Pathinettam Padi movie review: Loud, crowded high school drama leans too heavily on Mammootty, Prithviraj cameos
Director: Shanker Ramakrishnan
When Aashiq Abu packed Virus to the brim with stars, each one’s presence served to underline the significance of every single player, big or seemingly small, in Kerala’s battle against Nipah. Shanker Ramakrishnan’s Pathinettam Padi (18 Steps), also written as 18am Padi, is just a case study in showing off.
An array of newcomers are the primary players in this bloated, pretentious melodrama about drugs and gangs in Kerala schools. If the focus had remained on them, who knows, the effect may have been different. Instead the film is stuffed with respected character artistes in supporting parts, cameos by stars Arya and Unni Mukundan, and extended cameos by megastars Mammootty and Prithviraj Sukumaran. Arya and Mukundan do nothing for Pathinettam Padi though their scenes, like many others in the film, do scream out “look, we got him... and him... and her... and her also... and hey, him too.”
The action in Pathinettam Padi is set in two rival Thiruvananthapuram schools, one a private institution populated by upper-class kids, the other government-run and filled with students from less privileged families. The rich kids take drugs and make out with each other. The less moneyed set are bitter and angry. The class stereotyping apart, while class tensions among youth are a reality, the scale of violence among this lot – bus burning, constant bloodletting, even murder – defies believability.
That said, the early portions of the film do yield some slick action choreography in well-shot, well-edited fight sequences. One particular battle had me chewing my nails off in fright as a group of boys battled each other on a bus.
Of course it is about boys, boys and more boys. Women and girls serve no purpose in these schools other than to be pretty props in the background for men to fall in love with, assault or protect. Taking the cake in this respect is the under-utilisation of Ahaana Krishna who plays a teacher called Annie at the elite school. Just days after watching her Luca, which is currently running in theatres, it feels almost insulting to the gifted, charismatic Ms Krishna that her only role in Pathinettam Padi is to look glamorous and make a male teacher called Joy (Chandunath) look even better by falling in love with him.

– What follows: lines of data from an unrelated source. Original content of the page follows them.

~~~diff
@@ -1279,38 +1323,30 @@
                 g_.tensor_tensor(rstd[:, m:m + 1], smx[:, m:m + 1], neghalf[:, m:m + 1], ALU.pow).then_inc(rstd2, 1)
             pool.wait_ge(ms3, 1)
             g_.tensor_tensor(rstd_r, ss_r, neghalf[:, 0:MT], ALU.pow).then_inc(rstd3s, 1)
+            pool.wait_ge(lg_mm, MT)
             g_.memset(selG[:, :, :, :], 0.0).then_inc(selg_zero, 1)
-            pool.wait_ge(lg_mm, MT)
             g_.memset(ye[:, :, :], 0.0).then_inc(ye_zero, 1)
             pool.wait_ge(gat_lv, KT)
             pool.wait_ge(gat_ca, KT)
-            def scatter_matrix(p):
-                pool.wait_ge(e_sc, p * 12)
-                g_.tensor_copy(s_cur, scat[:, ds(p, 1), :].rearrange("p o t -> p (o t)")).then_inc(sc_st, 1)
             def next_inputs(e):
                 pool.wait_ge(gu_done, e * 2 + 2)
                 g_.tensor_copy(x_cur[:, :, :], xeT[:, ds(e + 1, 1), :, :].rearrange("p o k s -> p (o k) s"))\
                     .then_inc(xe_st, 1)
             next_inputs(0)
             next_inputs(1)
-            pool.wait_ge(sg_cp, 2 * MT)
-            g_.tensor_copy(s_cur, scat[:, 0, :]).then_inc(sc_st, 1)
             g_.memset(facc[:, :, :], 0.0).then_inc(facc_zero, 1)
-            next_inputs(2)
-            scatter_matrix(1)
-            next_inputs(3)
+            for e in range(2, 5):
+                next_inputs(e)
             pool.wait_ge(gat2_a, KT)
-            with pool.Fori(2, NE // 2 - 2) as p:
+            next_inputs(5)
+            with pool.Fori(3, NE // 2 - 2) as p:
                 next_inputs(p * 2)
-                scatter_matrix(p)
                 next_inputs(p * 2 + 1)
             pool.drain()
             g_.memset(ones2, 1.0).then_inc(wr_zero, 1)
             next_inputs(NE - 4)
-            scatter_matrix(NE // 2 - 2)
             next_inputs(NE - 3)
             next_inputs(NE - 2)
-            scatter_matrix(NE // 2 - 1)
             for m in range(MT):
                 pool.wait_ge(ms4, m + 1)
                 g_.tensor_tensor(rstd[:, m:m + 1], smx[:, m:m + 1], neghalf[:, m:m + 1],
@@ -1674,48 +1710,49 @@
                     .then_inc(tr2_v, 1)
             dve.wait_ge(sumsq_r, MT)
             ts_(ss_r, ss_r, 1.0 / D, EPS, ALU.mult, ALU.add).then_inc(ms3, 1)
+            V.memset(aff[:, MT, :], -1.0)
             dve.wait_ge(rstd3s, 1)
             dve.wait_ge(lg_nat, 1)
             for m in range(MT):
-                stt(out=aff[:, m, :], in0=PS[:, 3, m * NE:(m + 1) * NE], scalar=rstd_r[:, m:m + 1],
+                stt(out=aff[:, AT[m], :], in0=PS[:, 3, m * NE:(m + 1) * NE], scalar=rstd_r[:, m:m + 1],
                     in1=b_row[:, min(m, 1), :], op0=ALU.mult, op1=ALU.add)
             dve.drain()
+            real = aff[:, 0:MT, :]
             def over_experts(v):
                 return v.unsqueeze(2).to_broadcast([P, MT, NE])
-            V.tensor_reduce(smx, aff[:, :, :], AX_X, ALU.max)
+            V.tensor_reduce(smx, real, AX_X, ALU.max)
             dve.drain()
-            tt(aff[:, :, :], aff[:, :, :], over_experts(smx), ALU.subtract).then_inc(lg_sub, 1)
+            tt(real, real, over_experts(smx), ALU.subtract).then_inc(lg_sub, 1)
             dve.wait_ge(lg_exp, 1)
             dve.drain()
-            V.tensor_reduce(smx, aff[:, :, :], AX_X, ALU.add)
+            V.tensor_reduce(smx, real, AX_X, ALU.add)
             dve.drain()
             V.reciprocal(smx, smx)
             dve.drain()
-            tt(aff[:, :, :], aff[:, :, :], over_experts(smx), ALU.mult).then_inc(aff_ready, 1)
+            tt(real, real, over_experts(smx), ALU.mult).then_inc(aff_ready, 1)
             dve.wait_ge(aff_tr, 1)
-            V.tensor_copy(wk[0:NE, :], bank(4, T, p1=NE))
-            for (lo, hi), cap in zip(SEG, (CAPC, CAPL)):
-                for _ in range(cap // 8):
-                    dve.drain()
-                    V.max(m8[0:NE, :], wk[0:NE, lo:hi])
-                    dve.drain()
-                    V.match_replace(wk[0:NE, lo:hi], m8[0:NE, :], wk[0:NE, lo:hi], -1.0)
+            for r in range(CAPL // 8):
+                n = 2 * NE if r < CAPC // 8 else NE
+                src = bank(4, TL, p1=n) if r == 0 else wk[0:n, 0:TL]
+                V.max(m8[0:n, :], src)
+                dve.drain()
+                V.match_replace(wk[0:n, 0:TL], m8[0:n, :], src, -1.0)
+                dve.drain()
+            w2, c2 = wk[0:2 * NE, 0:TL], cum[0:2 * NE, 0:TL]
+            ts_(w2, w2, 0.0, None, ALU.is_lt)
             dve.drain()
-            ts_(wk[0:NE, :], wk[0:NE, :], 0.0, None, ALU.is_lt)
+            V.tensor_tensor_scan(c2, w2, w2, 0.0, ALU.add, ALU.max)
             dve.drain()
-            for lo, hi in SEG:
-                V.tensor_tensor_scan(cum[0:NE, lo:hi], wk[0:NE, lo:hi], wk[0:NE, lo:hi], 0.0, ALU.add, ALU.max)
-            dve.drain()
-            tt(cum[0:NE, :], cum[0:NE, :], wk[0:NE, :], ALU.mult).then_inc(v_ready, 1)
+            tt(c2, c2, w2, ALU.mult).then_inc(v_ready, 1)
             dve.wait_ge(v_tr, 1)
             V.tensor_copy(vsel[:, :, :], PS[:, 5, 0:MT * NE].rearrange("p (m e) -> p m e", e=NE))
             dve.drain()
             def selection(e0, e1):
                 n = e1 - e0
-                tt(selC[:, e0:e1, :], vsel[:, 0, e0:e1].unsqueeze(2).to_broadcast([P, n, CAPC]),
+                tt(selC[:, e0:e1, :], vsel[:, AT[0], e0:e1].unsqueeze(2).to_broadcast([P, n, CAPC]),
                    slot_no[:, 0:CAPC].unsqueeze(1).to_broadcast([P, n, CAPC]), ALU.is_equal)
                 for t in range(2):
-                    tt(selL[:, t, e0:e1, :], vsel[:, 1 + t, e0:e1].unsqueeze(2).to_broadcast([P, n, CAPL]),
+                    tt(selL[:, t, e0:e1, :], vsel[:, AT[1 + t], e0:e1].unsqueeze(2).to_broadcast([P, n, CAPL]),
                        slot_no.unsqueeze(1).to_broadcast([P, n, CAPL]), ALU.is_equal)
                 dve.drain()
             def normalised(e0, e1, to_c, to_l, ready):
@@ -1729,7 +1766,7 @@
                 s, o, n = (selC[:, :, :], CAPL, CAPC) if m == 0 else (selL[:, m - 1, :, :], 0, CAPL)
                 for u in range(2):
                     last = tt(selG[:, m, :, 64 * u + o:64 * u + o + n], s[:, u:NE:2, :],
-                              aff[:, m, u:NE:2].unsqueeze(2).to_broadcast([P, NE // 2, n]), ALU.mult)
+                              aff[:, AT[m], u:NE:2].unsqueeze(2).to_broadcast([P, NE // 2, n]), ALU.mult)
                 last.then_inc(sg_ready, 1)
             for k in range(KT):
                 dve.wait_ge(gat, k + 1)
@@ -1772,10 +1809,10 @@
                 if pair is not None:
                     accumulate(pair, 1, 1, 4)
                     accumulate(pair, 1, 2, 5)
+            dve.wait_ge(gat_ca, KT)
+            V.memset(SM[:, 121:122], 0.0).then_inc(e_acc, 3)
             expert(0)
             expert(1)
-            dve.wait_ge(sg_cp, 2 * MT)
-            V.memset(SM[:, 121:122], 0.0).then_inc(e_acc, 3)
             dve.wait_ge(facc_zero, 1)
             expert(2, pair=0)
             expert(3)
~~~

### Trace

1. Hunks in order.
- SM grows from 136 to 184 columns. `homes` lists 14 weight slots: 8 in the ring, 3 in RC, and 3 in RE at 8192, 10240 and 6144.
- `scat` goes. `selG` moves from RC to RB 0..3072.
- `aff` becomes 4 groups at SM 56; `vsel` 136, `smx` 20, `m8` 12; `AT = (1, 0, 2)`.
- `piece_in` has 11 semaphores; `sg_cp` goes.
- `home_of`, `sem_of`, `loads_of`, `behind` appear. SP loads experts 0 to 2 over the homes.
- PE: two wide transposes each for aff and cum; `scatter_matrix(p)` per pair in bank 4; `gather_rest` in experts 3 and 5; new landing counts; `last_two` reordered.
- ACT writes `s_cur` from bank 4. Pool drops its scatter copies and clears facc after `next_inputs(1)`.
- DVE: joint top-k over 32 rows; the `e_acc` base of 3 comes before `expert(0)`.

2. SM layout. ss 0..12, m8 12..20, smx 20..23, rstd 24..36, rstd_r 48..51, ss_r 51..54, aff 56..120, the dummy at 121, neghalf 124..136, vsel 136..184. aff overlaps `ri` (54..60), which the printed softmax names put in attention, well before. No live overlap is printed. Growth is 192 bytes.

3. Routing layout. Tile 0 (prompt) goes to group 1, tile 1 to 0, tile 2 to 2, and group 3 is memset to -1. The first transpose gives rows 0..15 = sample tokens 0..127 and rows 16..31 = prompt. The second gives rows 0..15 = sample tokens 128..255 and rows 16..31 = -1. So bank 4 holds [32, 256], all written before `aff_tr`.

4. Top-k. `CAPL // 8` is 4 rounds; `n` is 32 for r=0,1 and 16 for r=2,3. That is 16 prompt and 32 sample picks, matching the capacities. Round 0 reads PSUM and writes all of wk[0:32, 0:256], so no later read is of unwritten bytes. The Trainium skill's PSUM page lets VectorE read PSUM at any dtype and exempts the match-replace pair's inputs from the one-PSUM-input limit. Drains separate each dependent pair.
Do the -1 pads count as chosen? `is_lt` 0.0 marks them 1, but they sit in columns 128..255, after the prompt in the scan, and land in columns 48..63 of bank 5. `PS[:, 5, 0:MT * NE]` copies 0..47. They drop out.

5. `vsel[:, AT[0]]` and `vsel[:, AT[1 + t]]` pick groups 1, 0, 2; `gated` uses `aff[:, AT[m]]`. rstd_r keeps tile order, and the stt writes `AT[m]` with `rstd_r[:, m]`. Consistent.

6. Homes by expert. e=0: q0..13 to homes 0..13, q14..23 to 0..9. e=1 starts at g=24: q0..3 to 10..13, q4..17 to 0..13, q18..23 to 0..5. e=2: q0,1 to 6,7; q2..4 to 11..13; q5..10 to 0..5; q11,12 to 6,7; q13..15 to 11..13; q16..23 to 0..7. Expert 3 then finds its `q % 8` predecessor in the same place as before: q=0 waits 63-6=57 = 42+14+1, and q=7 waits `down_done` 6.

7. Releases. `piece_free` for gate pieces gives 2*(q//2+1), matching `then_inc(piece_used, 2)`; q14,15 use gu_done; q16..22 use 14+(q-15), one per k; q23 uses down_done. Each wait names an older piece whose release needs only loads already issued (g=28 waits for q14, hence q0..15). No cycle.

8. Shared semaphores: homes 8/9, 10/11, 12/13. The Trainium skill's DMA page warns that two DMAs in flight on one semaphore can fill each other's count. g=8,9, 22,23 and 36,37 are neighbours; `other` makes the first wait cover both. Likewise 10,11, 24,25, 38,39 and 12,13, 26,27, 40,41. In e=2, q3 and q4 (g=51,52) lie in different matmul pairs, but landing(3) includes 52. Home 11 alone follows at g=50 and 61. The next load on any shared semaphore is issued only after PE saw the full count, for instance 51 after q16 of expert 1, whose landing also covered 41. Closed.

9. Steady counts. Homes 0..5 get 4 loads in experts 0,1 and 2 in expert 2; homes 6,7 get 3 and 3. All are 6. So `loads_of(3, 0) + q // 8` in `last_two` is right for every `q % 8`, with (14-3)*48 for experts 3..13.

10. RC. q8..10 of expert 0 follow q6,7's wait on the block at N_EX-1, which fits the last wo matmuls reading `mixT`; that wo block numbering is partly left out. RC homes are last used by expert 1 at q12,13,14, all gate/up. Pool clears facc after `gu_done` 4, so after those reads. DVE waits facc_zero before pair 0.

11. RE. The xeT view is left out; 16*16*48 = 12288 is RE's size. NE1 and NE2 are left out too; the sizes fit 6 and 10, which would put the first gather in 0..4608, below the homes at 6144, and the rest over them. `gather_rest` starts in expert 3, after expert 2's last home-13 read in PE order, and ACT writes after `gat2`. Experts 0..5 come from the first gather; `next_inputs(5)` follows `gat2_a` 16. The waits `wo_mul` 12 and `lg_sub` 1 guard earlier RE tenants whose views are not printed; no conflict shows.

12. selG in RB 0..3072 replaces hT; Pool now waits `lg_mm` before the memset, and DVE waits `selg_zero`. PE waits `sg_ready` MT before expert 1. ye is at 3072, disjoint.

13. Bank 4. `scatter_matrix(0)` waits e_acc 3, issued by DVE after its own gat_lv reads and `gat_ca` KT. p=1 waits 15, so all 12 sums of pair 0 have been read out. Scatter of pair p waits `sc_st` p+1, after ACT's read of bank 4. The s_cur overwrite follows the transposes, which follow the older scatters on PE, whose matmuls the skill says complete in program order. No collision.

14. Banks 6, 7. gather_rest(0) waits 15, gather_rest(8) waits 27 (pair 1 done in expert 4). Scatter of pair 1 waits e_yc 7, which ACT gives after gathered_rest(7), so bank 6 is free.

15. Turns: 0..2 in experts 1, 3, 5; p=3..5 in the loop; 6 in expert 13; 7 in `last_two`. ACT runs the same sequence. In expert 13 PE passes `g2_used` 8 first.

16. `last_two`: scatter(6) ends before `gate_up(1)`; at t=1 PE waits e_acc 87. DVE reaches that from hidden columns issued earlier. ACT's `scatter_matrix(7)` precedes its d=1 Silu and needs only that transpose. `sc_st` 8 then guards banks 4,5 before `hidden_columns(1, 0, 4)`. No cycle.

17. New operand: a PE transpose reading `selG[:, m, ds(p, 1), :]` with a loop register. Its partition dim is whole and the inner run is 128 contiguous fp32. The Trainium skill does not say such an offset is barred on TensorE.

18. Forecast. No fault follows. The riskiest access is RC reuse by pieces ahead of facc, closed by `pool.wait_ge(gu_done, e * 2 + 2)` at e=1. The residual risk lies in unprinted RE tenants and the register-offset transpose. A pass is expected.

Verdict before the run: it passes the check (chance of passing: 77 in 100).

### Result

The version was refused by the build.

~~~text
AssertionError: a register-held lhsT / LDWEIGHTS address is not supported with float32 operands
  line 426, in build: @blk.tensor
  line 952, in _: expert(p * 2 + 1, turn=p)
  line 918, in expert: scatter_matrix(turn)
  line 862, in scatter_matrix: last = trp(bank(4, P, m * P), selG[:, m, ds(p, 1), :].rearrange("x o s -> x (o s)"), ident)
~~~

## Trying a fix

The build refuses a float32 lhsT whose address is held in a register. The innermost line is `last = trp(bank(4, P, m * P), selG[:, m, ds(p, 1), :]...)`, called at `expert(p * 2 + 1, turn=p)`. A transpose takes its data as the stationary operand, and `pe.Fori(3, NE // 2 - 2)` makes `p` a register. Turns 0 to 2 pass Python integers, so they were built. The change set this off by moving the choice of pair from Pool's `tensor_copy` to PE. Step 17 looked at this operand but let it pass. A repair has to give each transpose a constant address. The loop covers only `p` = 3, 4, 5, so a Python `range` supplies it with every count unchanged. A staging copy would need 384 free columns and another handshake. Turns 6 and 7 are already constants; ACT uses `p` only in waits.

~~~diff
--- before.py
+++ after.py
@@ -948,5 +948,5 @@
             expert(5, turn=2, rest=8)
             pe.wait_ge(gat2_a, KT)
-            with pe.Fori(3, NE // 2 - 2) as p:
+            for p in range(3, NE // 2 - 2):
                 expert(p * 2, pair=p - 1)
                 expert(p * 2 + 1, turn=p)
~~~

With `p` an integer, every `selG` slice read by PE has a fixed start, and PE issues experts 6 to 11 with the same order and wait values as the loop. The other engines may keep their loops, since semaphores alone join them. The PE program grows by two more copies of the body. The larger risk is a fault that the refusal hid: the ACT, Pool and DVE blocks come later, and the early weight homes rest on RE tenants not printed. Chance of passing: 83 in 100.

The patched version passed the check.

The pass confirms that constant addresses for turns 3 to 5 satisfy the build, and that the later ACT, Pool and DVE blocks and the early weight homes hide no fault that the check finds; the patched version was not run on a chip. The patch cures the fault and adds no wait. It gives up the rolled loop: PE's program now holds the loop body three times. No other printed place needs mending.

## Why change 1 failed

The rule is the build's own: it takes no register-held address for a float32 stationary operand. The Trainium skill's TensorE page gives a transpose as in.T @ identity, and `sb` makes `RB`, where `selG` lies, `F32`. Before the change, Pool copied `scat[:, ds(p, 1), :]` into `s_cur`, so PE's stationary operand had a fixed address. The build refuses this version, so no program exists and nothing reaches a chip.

By the time she enters the picture, in any case it is clear that this film is preoccupied with style over substance, and not one of its multiple characters is written in a way that makes them emotionally relatable – not even the men who get tons of screen time, reams of dialogues and are the primary movers and shakers of the plot. Joy, for instance, is supposed to be the cool dude of the faculty, and to drive that point home he is shown listening to Western music, has earphones plugged in while walking down the school’s corridor, has long hair, is a buddy to his students and acts in an English play, meaning, he is conceptualised as a certain stereotypical ‘type’, plus he delivers cool-dude-ish lines and has a cool-dude-ish swagger, but who this man is as a person never quite comes across.
In the foreground of the crowded storyline are Ashwin (played by Ashwin Gopinath) from the private school and Ayyappan (Akshay Radhakrishnan) from the government school. These artistes, and in fact all their young co-stars playing students, clearly have potential, but in the absence of good writing to back them, all I can remember of Ashwin and Ayyappan now are their poses and fisticuffs. And oh ya, Ashwin has a journalist sister played by National Award-winning actor Priyamani whose few-seconds-long appearance becomes another instance of a talented star being wasted in this distended film.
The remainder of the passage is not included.